While the pressure elevation of gaseous precursors can be readily carried out by the way of compressor or the pressurization of liquid feed materials via pump, the pressure elevation of dry bulk
solid materials arouse serious technical troubles for transformation of precursor to the reactor by actual state-of-the-art method.
The most
disadvantage of water as carrier media relates to the considerably reduction of thermal reactor performance.
The
combustion reaction leads inevitably to lower reactor yield associated with the fed carbon
mass flow due the formation of undesirable CO2 in lieu of intended CO formation.
Thus lock hopper tact time is to be short, that leads to an unduly
large size of hoppers and related equipment causing higher
investment cost under intermittently operation.

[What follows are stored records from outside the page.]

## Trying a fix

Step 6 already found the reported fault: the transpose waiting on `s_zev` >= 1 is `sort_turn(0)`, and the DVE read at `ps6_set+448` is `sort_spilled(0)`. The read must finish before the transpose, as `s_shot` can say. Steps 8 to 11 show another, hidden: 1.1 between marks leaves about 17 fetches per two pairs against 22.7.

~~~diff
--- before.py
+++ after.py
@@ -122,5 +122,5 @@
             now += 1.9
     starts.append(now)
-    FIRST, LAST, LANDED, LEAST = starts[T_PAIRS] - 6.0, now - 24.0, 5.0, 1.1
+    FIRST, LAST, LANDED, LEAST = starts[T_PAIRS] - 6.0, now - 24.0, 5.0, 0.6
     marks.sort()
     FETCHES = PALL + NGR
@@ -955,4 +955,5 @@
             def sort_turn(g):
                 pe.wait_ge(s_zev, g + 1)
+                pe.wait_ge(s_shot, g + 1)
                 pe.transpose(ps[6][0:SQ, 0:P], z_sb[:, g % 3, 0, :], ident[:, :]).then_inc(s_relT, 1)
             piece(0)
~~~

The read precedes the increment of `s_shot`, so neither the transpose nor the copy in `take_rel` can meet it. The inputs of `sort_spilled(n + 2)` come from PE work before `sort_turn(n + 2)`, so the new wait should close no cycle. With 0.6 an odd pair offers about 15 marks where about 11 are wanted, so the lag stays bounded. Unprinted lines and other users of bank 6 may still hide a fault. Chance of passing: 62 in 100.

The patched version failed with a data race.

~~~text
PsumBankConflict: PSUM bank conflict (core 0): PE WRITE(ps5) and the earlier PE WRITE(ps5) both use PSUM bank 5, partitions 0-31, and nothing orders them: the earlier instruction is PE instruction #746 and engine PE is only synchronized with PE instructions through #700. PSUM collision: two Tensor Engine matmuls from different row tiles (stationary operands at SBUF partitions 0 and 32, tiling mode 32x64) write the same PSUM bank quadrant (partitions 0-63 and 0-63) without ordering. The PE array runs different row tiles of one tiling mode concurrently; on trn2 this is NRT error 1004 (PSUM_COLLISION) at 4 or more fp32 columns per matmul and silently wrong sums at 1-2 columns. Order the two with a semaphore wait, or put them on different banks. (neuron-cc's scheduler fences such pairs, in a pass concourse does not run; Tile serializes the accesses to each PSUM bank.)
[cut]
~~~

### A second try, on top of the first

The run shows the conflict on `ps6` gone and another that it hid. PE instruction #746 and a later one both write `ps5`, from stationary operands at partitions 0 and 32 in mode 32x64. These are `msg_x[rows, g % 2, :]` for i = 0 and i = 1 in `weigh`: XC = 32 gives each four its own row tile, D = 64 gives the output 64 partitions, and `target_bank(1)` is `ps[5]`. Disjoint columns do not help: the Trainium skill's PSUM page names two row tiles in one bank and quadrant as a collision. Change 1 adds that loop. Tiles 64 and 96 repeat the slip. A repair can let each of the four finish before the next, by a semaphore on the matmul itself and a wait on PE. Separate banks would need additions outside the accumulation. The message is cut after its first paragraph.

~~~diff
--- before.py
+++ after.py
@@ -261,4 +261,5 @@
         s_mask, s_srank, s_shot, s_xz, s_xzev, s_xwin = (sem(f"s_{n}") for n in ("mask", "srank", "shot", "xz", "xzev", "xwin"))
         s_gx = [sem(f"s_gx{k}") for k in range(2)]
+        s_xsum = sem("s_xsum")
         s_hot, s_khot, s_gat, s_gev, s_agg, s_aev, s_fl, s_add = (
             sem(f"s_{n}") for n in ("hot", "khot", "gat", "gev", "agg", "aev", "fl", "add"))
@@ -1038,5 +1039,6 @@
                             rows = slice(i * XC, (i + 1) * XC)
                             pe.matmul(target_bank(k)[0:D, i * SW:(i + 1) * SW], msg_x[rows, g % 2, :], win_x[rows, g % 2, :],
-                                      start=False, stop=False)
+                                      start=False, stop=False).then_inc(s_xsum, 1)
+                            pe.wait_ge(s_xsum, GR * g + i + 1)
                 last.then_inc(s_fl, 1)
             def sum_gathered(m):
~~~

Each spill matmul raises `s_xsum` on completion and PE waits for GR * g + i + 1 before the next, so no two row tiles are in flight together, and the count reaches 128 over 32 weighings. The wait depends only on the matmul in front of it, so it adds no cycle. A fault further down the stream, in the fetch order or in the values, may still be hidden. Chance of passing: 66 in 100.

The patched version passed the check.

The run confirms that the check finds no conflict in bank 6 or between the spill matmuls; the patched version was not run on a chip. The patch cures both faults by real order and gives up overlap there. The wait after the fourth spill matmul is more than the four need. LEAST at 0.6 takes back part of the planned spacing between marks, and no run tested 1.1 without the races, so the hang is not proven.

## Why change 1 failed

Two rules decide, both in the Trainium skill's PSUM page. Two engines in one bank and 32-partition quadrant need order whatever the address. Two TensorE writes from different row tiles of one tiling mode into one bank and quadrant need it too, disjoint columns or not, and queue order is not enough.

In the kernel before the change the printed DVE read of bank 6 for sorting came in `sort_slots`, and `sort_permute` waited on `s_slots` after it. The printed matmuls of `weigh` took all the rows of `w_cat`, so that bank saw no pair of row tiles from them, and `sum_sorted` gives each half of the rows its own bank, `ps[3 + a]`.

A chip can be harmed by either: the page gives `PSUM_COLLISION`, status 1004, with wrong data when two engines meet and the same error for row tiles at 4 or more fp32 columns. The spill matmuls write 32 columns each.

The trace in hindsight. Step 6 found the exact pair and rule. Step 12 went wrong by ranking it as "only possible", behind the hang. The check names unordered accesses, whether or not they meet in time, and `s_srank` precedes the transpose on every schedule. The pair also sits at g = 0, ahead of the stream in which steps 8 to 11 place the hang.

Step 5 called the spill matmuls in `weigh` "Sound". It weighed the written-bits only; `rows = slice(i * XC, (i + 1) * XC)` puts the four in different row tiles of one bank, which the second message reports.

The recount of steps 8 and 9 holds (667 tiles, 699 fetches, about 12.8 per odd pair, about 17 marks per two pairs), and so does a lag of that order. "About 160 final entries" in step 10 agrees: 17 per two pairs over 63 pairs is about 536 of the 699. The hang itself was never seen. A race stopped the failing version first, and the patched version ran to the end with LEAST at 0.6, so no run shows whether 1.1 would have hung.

This condition increases the costs in an added measure as well.
Another significant
disadvantage of this process is hallmarked with a great number of remote controlled valves operating in OPEN / CLOSE positions pertaining to the actual tact.
That marks the entire process as failure prone and requires adequate
process control personnel maintaining the entire equipments above.
Surprisingly, due lack of technically
alternative process, there are facilitated a lot of commercial plants employing that process in the commercial plants up to actual time.
But, in turn, the lower μ ratio, the higher roars the extent of adverse technical and economic
investment cost impact taking place in the reactor, all reactor downstream
plant islands and equipment including the utility fluidizing and conveying gas equipment i.e. compressor, intercoolers and the size of gas buffer tanks too.
The sub-sequel adverse
impact for the investment costs by low μ ration skyrockets in particular the
footprint of
Acid Gas Removal Unit, if the
plant is supposed to produce SNG (Substituted
Natural Gas) by availing CO2 as fluidizing and conveying carrier gas.
The compressor requires apparently
high energy consumption and maintenance.
Usually the
inert gas compressor can not be installed redundantly because of high investment and maintenance.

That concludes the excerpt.